If you decide to hop on the fermented drinks bandwagon, you may see some benefits, and they shouldn’t do you any harm so long as you don’t overdo it and follow a few smart guidelines for integrating them into your diet. Here’s what L’Heureux recommends:

  • Check the label for added sugars. Aim to keep added sugars to a minimum, while still allowing the taste you enjoy. A good rule of thumb is 6 grams per serving or less.
  • Look for natural ingredients such as sugar from natural fruit juices and beneficial spices.
  • Get your primary hydration from plain water, the best and most natural source of hydration.
  • Make this just one part of a larger nutritious diet that includes a variety of vegetables, fruits, healthy fats, fiber, and whole grains.

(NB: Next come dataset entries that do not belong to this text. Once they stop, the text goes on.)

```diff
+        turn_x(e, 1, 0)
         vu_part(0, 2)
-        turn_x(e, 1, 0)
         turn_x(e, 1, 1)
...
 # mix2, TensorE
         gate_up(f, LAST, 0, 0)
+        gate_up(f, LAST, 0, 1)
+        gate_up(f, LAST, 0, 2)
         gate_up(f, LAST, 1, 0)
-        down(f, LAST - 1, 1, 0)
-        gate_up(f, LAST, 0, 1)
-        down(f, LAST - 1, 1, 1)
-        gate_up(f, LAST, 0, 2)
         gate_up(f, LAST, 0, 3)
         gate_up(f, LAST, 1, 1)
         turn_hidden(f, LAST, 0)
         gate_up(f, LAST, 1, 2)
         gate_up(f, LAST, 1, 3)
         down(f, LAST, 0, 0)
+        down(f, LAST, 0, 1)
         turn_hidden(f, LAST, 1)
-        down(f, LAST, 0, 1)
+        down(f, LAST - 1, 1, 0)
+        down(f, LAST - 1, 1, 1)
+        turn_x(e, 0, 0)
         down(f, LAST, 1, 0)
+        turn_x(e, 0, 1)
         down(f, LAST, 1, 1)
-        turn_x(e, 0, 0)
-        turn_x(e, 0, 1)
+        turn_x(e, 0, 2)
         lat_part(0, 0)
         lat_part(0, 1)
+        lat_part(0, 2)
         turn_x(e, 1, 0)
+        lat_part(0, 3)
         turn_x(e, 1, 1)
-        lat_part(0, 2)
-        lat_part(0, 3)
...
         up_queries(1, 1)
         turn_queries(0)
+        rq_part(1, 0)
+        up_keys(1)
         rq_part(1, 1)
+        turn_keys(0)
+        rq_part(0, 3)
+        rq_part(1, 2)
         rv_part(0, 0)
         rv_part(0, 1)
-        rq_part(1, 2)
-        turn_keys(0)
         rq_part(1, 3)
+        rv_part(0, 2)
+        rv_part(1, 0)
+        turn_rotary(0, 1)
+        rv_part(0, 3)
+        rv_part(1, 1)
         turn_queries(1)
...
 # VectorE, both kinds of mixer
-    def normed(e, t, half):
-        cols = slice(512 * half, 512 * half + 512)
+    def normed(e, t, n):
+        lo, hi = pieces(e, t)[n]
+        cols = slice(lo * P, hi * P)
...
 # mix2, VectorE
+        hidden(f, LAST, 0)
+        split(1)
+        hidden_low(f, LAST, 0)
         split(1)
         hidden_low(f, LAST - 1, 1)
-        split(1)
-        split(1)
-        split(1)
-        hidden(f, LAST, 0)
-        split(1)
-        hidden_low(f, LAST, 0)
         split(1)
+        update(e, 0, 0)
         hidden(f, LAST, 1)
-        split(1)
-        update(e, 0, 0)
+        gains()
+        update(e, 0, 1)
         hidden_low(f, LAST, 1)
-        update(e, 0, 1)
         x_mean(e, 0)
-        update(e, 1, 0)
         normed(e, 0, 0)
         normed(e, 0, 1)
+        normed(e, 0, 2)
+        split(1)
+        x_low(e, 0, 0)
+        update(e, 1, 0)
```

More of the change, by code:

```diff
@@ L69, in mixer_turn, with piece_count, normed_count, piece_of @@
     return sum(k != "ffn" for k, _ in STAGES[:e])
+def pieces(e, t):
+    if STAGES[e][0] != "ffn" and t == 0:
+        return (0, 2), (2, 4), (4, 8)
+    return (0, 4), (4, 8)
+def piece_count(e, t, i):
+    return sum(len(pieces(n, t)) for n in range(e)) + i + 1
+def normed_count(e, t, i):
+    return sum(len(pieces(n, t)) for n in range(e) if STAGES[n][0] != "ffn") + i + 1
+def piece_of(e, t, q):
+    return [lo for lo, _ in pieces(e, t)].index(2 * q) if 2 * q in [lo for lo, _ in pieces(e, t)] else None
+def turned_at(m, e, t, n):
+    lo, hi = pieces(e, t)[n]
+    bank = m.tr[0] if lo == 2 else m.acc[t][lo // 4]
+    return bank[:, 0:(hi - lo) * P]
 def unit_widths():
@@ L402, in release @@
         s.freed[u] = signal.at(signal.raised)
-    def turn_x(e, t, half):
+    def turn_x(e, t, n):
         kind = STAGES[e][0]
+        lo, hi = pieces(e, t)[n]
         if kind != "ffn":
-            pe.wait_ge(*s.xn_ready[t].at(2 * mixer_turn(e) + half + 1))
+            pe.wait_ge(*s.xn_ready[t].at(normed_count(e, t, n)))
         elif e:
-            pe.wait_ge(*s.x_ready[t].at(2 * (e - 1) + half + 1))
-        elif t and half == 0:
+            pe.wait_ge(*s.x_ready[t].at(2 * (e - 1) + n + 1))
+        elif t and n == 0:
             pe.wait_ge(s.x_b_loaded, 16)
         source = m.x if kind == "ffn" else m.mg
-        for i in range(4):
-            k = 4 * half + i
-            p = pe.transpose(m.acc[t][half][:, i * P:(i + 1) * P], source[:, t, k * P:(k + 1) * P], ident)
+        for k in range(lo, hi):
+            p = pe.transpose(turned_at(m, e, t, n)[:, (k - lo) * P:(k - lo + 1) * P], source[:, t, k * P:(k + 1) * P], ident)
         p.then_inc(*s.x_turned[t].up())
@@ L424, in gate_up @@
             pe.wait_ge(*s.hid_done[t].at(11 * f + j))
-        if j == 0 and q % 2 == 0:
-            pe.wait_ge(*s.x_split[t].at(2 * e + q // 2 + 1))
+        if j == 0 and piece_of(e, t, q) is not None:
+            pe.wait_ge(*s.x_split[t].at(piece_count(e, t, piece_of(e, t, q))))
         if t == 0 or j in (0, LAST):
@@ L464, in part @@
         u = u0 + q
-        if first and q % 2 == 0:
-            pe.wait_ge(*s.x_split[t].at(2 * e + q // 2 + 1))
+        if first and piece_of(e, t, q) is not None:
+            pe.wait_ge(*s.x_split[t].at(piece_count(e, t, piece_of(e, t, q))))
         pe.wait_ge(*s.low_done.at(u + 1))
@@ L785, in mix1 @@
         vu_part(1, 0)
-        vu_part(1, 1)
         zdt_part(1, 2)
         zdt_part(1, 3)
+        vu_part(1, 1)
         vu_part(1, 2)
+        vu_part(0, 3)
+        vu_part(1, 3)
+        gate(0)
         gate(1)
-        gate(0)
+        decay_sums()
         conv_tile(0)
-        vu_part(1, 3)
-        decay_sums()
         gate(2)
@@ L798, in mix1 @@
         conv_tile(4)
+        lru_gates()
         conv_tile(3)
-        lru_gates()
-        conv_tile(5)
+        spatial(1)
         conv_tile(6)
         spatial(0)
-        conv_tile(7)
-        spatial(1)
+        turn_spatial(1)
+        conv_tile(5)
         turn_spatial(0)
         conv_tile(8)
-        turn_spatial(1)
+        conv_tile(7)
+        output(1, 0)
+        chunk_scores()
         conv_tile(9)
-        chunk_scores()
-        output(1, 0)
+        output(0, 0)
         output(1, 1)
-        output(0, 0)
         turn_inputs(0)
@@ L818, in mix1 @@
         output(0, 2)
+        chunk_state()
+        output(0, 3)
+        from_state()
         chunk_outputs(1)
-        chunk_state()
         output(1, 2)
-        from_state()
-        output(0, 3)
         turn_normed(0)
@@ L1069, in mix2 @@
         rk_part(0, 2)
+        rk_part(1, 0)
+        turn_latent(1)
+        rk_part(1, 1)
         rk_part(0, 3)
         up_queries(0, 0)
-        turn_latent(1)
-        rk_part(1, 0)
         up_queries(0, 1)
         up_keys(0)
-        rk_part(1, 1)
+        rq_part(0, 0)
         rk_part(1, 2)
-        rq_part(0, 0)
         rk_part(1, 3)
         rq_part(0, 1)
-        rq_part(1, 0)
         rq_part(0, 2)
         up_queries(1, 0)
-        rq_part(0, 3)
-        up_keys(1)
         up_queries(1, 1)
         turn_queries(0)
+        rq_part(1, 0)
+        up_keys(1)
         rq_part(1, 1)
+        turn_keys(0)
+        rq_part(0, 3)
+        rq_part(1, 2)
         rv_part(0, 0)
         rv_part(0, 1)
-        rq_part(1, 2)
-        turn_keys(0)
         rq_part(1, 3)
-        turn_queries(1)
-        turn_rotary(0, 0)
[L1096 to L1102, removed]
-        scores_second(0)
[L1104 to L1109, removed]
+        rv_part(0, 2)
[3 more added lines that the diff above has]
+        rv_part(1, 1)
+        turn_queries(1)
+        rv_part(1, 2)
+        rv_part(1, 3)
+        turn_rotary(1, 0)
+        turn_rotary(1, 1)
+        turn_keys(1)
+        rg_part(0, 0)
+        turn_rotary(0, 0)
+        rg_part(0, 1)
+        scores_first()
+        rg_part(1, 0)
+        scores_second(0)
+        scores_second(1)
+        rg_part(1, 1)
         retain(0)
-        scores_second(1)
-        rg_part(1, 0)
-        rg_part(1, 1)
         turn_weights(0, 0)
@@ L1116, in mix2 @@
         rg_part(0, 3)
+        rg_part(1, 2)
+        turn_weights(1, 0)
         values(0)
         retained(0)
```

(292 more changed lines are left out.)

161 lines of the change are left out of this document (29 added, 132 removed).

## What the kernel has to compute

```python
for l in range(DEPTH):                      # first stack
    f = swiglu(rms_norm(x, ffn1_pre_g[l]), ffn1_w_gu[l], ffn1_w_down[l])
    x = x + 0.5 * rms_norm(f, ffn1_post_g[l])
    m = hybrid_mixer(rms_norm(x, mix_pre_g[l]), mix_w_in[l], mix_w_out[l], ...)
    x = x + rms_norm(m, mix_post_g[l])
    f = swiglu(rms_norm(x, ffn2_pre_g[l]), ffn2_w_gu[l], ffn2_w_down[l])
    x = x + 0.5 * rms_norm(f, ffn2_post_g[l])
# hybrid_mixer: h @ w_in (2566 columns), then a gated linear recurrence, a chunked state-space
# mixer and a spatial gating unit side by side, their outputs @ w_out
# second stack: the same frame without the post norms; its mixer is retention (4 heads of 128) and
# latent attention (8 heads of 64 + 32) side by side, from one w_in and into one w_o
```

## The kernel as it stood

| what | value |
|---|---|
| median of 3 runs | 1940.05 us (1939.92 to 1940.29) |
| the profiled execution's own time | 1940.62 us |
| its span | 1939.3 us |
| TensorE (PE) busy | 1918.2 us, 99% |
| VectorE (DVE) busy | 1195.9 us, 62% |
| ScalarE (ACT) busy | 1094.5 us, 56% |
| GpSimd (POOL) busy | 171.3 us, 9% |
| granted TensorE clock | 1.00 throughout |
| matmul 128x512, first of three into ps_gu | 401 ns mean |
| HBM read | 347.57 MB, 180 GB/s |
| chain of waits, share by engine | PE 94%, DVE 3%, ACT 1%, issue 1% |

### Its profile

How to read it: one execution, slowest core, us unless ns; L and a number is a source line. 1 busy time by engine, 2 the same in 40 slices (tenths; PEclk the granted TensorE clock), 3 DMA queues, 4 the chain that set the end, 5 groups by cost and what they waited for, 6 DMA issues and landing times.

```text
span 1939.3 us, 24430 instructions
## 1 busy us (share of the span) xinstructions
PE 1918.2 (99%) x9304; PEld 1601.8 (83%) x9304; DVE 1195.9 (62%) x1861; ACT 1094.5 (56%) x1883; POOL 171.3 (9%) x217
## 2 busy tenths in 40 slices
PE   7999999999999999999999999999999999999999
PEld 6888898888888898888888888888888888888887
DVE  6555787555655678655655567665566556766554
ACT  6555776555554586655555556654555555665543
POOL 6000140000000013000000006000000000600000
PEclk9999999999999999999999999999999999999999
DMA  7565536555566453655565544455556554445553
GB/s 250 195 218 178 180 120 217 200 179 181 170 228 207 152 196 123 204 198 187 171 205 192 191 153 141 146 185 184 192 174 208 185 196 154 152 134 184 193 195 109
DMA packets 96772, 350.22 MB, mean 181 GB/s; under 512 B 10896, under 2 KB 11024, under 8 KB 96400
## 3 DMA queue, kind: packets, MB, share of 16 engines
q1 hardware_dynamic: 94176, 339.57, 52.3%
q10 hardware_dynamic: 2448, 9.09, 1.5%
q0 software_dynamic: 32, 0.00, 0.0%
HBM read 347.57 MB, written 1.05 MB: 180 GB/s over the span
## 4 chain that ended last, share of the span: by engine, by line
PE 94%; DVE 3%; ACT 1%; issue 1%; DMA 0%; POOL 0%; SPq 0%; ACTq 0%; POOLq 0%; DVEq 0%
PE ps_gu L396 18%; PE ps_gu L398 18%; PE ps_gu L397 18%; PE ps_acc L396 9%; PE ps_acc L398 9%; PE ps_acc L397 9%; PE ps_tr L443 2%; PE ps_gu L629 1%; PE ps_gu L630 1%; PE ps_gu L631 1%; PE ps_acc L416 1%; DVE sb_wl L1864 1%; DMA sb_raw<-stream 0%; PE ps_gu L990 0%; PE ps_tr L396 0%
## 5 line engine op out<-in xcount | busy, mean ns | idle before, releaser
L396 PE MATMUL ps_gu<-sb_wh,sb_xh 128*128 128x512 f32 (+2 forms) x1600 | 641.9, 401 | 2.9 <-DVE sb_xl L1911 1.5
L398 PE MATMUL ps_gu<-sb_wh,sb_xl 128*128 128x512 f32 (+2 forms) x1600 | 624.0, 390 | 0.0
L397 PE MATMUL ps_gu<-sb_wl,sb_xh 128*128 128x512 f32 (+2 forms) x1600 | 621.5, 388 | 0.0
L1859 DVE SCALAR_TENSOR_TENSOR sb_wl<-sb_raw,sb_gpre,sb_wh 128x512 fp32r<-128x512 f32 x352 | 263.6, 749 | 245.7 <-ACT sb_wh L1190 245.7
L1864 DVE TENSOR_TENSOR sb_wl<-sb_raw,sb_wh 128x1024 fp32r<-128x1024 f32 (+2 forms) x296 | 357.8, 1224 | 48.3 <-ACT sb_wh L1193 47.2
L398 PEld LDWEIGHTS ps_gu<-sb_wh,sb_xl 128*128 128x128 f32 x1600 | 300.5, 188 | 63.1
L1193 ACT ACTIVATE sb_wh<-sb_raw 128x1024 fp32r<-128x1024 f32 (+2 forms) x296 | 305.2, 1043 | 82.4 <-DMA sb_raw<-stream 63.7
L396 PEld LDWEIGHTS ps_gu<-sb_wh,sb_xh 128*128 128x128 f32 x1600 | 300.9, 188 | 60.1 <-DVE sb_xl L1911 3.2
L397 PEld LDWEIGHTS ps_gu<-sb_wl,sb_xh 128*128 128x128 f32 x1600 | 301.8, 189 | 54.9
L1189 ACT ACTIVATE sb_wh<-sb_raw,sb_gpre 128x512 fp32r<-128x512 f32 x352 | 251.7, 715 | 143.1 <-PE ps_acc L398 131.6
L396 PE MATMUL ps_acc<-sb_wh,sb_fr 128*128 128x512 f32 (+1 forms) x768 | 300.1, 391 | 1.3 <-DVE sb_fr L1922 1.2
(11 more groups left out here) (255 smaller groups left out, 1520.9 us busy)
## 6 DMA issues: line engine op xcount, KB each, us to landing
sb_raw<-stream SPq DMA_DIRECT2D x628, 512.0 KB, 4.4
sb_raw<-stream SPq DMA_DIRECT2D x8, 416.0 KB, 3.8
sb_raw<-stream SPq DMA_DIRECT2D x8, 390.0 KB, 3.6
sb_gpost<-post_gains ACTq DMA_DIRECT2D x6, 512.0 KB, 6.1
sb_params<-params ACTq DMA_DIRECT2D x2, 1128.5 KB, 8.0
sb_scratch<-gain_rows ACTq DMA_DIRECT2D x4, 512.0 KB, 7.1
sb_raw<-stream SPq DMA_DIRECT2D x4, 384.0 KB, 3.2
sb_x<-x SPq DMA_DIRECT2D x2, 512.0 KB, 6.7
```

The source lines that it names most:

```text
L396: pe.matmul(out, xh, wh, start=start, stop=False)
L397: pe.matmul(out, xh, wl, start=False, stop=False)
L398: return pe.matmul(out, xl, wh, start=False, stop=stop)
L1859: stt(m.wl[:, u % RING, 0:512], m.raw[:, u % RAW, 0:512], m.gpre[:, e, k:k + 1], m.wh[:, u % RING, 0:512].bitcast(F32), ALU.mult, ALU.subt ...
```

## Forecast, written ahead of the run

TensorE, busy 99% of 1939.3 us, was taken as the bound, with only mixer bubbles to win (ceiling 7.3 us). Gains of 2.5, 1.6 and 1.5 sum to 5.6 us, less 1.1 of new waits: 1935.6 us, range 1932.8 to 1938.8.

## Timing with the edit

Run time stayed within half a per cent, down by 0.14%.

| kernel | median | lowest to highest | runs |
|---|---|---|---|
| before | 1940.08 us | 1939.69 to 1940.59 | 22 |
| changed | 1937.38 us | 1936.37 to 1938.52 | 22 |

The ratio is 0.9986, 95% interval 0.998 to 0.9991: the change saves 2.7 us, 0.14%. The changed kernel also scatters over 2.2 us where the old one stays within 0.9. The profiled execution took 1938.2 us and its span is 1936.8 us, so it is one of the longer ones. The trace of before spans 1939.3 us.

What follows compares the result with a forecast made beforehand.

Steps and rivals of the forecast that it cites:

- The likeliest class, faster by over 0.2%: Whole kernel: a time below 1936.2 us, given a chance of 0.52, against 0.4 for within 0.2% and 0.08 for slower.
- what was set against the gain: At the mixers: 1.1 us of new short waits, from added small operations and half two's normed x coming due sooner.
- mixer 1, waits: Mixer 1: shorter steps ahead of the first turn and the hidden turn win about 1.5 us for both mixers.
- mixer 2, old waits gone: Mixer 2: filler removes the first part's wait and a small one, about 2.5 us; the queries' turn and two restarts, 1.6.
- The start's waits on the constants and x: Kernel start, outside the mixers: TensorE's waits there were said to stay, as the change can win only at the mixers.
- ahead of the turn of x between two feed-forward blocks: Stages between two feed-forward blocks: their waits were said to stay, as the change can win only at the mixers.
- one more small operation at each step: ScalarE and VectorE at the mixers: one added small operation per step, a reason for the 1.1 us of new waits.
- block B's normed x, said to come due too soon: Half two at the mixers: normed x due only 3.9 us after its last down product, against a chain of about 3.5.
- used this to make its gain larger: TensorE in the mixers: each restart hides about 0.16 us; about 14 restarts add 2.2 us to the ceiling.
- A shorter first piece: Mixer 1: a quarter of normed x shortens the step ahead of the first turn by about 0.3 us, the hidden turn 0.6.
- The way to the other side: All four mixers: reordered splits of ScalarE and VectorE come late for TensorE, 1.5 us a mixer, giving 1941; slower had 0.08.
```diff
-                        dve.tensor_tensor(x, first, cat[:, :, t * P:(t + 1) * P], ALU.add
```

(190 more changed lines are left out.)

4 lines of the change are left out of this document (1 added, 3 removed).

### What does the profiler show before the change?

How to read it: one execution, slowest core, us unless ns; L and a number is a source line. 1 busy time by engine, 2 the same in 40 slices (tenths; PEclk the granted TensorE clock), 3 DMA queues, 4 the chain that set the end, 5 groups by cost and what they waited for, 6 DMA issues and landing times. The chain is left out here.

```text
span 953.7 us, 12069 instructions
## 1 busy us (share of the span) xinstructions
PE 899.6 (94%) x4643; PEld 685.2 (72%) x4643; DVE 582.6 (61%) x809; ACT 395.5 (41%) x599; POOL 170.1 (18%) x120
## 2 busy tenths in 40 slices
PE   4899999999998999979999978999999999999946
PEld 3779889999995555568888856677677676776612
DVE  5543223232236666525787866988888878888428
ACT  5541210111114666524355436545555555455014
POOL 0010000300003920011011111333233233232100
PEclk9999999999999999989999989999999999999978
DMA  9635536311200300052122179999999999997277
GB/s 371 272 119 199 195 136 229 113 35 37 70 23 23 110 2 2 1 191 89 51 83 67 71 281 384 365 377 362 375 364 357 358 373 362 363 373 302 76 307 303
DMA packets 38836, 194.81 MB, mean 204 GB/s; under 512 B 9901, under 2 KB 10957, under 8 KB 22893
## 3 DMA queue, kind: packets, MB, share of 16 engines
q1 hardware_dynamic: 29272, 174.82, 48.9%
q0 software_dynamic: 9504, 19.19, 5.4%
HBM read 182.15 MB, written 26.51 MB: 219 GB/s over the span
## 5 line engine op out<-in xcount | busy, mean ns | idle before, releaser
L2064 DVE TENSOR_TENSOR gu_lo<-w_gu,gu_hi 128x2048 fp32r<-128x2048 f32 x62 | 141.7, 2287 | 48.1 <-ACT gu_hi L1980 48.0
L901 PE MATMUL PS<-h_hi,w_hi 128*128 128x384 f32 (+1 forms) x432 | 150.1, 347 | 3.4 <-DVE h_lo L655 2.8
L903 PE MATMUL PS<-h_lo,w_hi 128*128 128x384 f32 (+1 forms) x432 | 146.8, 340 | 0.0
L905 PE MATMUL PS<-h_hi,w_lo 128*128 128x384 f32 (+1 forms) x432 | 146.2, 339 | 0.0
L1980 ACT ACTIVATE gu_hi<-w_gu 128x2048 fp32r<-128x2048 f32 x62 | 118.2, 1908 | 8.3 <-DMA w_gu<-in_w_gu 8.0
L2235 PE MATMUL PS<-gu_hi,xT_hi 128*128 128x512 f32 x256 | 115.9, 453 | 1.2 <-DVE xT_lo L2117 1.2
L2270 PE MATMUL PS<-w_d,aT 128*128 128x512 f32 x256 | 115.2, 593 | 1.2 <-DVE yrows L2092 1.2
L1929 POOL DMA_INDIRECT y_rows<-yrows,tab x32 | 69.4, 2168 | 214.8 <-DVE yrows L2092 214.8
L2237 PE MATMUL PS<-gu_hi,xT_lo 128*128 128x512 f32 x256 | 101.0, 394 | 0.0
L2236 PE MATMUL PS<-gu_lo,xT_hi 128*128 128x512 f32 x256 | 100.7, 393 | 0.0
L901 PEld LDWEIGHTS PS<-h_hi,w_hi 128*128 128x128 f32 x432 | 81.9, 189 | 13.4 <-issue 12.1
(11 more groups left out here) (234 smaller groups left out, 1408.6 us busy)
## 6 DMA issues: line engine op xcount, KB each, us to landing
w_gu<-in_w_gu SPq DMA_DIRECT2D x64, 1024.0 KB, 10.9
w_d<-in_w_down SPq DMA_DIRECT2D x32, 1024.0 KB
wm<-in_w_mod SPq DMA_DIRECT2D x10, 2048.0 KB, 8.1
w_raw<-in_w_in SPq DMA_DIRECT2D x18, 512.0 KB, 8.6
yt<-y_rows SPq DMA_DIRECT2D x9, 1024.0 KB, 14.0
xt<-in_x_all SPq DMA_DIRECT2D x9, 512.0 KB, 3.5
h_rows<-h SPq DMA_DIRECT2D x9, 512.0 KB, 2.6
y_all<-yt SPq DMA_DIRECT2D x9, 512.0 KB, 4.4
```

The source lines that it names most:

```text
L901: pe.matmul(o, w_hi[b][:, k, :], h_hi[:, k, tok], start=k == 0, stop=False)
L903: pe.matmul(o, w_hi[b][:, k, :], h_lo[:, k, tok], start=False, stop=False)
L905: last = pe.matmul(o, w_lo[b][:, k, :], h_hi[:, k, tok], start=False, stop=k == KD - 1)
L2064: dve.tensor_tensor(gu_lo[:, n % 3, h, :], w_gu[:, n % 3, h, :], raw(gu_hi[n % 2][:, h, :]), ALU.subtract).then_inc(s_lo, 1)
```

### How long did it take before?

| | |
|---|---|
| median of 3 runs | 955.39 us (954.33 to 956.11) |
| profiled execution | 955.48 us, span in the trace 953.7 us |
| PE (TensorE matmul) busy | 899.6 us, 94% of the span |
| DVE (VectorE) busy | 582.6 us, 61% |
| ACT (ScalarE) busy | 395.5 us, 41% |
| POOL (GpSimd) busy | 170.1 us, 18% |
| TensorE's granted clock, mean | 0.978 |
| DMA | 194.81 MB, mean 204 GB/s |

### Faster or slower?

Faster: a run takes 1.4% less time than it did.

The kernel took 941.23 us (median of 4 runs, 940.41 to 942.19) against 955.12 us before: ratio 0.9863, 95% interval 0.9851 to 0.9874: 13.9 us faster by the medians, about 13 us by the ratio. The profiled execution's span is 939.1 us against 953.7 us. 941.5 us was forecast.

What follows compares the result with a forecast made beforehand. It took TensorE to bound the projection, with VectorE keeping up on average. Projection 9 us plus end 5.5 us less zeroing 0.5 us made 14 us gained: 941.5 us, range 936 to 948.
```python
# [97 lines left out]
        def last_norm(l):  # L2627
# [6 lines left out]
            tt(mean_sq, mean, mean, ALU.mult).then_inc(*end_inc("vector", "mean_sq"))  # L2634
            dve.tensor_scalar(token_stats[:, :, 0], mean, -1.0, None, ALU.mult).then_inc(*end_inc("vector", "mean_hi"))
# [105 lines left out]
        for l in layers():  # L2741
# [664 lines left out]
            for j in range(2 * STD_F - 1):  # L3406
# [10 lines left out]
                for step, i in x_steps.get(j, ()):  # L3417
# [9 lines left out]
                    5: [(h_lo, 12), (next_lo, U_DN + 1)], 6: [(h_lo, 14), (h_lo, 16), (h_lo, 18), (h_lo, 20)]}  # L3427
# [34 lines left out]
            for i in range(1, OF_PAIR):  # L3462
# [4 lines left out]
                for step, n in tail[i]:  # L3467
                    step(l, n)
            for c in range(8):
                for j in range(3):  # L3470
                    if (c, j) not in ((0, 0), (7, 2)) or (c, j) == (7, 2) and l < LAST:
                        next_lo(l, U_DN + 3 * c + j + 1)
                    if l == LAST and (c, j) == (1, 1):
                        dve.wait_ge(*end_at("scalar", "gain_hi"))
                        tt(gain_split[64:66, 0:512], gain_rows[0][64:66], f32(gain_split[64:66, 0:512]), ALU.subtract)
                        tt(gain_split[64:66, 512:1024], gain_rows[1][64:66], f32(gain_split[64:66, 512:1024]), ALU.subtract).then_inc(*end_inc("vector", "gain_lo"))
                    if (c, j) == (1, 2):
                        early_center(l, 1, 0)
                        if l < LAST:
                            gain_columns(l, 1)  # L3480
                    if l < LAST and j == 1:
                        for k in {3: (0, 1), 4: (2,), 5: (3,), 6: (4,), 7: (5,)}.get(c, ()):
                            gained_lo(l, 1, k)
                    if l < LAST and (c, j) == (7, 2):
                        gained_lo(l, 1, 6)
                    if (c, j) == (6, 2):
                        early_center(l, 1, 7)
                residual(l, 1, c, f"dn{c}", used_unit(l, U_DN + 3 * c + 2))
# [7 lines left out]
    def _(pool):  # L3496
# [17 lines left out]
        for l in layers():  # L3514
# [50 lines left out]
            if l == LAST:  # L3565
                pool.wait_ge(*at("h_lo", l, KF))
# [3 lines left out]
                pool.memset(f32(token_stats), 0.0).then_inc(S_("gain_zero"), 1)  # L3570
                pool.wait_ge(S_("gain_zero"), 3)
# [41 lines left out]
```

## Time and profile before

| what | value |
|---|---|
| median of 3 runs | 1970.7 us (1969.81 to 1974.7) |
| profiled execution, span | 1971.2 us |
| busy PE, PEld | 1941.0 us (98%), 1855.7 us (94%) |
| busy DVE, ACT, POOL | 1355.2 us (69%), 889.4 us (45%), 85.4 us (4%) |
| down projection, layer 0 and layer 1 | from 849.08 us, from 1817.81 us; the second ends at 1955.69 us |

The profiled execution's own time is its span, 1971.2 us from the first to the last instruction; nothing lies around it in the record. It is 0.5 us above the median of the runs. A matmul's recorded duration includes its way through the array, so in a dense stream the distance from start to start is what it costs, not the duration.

With those guidelines in mind, here are four fermented beverages to consider working into your hydration mix:

Kombucha

Made from a mixture of regular black or green tea, a sugar source, and a symbiotic culture of bacteria and yeast, kombucha’s unique flavor can be polarizing. Some love its sharp and sour effervescence; others, not so much. “Drinking too much may also cause gastric distress, as some people simply don’t tolerate fermented foods well,” says L’Heureux.

Her advice? “If you are taking in five or more servings of a variety of vegetables and fruits each day, you may not take away any additional benefits from drinking kombucha, especially if you are swapping in kombucha for water,” says L’Heureux. "But if you’re using kombucha to reduce your intake of sugary beverages like soda, then swapping in kombucha would be more beneficial.” A good rule of thumb: Limit yourself to one 12-ounce serving per day.

Sparkling Probiotic Beverages

The primary difference between these and kombucha is that sparkling probiotic drinks are fermented with water, not tea extracts, so they’re caffeine-free. Otherwise, their nutritional profiles mostly align in terms of overall calories, sodium, and sugar, though slight differences will emerge when you venture into different flavors. “You can also look for additional benefits in the form of spices used for flavor, though keep in mind the actual amounts are limited,” says L’Heureux. Consider ingredients like turmeric, which is well loved for its anti-inflammatory powers, and ginger, best known for easing nausea.

Apple Cider Vinegar

Making apple cider vinegar takes two steps: First, crushed apples are combined with yeast to ferment the natural sugars into alcohol; then, bacteria are added for additional fermentation, turning the alcohol into acetic acid—the acid that makes vinegar taste like vinegar.

Early research suggests drinking apple cider vinegar has some protective benefits for diabetes, heart disease, and weight management, says L’Heureux, though longer studies on bigger groups of participants are still needed to fully understand these effects. “Vinegar does contain polyphenols, which are antioxidants that we know assist the body in reducing cell damage and therefore reducing the risk of cancer.” Standard serving sizes range from 1-2 teaspoons to 1-2 tablespoons a day, mixed with water (it’s highly acidic and cause damage to your teeth, throat, and stomach, so diluted is best).

Sipping Vinegars

These are just apple cider vinegar mixed with natural sweeteners such as honey or blueberry juice, which makes the flavor much more pleasing. The benefits are the same as those you get from apple cider vinegar except—you guessed it—the sugar content is higher (somewhere in the realm of 5 grams of sugar per serving, depending on the brand and flavor).

Finally, if drinking kombucha or any of these fermented drinks cause you to feel worse instead of better, stop drinking it. Results will always vary by person, and your body will give you signs if it isn’t tolerating it well. Ultimately, they’re just one potential part of what should be an overall healthy lifestyle.